This page describes the technical specifications of the Copyleaks API.

Page Definition

A page is defined as up to 250 words. This means that every 250 words (or portion thereof) in your document counts as one page for billing purposes. How Page Counting Works:
  • 1-250 words = 1 page
  • 251-500 words = 2 pages
  • 501-750 words = 3 pages
  • etc.

Input Limits

Supported Plagiarism File Types

TypeFile Types List
Textual:html, htm, txt, csv, rtf, xml, md
Non-Textual:pdf, docx, doc, pptx, ppt, odt, chm, epub, odp, ppsx, pages, xlsx, xls, LaTeX
Source code:ts, py, go, cs, c, h, idc, cpp, hpp, c++, h++, cc, hh, java, js, swift, rb, pl, php, sh, m, scala, css
You can access this list programmatically, for more info click here.

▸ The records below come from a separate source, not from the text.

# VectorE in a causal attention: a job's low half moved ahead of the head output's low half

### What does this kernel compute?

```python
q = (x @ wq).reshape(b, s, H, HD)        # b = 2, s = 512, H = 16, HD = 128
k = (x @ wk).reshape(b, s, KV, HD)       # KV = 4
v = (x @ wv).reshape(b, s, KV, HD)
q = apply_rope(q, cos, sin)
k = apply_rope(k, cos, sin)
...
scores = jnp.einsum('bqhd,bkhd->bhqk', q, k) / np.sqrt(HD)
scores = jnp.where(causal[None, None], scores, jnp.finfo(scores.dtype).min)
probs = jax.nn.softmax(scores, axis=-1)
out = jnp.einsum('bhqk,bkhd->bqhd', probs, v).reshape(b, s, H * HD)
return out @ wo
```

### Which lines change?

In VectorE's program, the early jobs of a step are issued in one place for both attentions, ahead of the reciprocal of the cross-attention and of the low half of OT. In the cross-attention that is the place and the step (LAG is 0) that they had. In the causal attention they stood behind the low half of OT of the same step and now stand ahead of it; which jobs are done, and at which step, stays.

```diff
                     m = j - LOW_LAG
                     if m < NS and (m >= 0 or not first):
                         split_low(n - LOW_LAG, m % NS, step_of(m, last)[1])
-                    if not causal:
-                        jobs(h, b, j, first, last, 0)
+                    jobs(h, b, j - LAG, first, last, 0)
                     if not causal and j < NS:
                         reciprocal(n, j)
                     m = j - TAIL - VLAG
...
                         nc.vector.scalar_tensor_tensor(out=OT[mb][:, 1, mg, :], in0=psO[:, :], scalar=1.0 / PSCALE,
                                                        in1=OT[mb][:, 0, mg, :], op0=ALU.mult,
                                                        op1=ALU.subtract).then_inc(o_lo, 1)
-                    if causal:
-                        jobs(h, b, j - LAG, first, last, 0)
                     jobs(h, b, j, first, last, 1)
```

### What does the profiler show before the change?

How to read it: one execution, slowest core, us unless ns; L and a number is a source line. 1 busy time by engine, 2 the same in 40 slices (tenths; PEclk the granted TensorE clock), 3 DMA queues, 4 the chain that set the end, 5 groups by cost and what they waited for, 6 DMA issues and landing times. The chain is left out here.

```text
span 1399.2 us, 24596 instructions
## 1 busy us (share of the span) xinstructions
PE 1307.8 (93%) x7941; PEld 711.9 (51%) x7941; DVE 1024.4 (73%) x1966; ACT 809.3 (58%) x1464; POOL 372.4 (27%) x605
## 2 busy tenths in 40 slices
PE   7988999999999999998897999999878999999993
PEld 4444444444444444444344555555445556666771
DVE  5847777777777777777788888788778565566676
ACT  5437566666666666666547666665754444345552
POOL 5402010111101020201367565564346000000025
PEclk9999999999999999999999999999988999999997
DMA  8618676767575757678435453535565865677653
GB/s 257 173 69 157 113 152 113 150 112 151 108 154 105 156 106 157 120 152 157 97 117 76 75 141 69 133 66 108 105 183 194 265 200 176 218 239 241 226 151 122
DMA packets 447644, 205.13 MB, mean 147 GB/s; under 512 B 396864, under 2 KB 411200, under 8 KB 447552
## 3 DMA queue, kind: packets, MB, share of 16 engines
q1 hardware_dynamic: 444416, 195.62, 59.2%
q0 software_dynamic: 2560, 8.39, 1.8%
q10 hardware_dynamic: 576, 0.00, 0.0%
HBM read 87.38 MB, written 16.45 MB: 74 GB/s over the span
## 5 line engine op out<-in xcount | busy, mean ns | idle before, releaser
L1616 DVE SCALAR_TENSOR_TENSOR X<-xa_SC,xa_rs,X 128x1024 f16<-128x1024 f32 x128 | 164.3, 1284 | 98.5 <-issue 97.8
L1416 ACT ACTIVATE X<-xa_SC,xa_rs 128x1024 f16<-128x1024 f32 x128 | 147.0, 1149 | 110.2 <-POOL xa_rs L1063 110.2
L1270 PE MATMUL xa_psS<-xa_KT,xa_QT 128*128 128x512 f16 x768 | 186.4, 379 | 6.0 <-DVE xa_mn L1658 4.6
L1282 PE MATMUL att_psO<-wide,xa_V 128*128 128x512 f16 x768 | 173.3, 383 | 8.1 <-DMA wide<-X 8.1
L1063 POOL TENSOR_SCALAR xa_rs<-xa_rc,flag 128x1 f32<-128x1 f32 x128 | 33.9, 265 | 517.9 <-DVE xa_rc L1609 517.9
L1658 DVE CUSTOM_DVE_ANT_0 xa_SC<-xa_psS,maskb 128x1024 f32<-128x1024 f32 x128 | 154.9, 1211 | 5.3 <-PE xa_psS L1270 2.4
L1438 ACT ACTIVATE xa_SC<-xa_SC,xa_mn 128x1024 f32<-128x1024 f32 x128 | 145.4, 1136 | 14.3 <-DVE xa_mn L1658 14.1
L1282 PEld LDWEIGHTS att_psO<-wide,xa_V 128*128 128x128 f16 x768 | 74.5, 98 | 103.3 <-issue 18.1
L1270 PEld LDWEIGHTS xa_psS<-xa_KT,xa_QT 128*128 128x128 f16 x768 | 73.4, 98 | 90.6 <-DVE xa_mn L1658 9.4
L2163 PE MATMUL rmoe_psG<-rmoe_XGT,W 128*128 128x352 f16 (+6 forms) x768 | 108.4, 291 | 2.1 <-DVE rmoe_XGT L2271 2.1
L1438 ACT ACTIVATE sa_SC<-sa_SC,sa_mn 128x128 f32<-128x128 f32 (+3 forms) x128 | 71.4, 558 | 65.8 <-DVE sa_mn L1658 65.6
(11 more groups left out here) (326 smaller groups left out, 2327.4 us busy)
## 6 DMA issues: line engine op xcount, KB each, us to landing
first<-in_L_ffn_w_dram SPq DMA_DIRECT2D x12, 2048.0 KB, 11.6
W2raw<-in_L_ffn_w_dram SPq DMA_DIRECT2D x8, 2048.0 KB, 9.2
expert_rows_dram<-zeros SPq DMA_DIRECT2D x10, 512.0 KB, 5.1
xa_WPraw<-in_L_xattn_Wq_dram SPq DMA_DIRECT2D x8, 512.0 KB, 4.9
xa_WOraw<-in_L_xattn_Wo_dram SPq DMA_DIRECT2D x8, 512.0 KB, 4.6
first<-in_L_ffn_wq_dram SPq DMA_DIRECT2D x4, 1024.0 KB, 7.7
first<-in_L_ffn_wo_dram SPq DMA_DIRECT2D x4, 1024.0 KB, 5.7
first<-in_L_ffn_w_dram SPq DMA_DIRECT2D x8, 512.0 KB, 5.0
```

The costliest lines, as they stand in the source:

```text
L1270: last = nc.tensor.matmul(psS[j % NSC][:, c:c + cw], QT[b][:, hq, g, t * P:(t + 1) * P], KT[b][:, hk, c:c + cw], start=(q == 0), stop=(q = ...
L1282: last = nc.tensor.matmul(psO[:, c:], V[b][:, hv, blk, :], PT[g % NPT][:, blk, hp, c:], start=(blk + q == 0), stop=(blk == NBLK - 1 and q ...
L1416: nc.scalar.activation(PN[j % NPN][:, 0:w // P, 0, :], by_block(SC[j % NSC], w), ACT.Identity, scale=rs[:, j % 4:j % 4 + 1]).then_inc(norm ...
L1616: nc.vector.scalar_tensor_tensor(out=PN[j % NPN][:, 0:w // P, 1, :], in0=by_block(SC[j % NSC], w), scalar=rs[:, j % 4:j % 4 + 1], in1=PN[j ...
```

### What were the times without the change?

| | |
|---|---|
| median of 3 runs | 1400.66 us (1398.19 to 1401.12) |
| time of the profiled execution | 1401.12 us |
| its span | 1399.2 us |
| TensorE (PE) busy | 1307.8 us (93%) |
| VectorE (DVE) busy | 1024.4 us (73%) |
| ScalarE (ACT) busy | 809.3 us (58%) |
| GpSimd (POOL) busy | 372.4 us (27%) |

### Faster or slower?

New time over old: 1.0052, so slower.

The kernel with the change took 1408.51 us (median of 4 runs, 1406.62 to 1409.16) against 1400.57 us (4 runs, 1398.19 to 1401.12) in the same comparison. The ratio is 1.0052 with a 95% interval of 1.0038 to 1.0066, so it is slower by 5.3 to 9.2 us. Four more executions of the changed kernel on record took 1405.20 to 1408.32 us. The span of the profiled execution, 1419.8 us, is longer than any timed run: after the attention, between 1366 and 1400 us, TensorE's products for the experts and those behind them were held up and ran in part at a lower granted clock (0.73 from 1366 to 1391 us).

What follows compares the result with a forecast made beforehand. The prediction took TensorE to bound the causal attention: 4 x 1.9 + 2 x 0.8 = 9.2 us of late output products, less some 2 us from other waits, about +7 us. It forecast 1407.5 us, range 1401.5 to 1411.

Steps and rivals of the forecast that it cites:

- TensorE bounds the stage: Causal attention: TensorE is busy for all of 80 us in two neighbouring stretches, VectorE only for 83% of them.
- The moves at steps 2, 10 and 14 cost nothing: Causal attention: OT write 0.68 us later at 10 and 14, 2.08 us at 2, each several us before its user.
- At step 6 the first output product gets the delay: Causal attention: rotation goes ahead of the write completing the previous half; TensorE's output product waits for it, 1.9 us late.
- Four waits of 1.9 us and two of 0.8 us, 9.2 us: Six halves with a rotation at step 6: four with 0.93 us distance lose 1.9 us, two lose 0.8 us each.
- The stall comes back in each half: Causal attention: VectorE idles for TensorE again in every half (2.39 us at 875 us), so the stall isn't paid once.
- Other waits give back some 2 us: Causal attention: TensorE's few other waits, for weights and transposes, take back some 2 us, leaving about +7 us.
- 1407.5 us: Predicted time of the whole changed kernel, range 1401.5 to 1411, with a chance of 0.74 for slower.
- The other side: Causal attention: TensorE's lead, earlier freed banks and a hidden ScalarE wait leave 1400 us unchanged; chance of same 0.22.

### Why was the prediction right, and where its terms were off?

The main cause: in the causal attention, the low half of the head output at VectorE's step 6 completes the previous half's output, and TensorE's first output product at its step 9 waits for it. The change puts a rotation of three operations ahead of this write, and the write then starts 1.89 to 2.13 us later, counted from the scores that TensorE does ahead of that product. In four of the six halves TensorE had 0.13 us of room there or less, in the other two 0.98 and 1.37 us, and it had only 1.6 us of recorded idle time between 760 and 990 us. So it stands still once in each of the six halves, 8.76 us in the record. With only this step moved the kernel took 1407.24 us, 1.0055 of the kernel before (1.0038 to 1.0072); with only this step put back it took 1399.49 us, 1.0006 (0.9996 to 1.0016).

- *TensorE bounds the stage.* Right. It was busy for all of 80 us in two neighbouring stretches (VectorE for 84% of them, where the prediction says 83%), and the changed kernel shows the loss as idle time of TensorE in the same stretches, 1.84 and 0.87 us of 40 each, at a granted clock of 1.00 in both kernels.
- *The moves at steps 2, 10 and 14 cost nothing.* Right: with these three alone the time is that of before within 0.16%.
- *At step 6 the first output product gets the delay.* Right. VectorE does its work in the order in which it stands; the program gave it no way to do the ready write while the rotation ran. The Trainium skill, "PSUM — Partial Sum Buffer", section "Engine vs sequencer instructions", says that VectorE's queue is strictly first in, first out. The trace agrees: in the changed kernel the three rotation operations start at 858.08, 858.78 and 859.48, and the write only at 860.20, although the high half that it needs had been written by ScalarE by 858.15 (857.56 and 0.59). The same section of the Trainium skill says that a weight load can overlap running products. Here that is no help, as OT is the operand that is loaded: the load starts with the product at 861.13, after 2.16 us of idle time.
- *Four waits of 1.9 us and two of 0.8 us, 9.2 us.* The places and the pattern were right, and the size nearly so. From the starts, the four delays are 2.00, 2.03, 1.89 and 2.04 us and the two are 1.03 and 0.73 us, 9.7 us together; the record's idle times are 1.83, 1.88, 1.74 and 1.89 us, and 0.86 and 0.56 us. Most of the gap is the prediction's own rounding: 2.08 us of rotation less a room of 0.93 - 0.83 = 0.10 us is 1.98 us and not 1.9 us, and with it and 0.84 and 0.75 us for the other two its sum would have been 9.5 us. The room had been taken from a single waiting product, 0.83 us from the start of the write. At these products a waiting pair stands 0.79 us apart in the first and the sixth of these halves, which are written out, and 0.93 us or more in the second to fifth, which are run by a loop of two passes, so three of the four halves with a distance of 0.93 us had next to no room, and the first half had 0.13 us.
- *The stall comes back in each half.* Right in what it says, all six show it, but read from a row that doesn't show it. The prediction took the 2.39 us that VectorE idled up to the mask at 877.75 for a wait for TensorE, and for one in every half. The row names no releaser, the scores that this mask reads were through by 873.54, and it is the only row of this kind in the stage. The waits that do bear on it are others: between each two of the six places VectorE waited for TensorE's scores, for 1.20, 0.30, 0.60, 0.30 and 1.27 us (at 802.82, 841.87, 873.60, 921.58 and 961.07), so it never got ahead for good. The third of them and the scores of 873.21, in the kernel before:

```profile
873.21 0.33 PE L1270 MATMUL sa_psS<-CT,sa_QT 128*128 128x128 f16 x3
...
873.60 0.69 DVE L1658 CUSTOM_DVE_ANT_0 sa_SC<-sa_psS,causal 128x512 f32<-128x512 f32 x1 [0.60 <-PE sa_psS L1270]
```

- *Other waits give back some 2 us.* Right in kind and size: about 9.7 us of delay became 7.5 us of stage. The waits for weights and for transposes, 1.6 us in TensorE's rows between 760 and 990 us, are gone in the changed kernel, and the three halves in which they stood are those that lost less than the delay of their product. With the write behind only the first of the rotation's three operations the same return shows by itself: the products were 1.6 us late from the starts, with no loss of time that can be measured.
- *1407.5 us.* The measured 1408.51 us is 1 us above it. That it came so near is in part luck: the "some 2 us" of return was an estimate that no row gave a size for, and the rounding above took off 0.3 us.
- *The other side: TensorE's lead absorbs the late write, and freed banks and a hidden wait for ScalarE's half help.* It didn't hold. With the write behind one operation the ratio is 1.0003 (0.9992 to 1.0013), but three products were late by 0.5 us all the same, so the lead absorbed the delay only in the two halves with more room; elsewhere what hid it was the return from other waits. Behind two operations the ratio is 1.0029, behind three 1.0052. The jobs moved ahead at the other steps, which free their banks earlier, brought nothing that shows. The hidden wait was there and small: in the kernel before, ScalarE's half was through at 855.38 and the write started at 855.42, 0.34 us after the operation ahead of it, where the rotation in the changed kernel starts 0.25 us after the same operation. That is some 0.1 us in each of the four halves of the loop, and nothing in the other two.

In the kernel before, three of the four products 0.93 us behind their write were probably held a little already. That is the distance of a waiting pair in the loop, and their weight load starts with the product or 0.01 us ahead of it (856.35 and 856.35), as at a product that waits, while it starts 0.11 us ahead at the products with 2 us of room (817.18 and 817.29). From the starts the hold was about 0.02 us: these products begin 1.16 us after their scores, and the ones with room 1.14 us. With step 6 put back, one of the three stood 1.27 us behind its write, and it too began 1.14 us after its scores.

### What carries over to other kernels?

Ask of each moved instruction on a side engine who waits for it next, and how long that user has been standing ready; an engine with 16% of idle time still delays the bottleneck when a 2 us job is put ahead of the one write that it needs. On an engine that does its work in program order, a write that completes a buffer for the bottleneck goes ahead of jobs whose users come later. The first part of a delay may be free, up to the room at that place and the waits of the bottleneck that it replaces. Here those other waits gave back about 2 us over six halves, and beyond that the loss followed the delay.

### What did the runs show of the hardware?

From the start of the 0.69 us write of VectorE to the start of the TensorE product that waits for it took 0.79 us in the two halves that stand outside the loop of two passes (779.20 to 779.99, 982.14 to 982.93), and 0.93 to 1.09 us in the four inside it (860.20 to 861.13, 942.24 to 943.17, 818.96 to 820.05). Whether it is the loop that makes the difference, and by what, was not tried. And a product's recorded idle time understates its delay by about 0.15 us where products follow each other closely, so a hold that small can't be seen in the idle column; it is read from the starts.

Supported Textual File Types

All supported plagiarism file types are also supported when submitted online by URL.

Supported Image Types (OCR)

The supported image files are pdf, docx, gif, png, bmp, jpg and jpeg . The files must contain textual content. Upload only.
You can access this list programmatically, for more info click here.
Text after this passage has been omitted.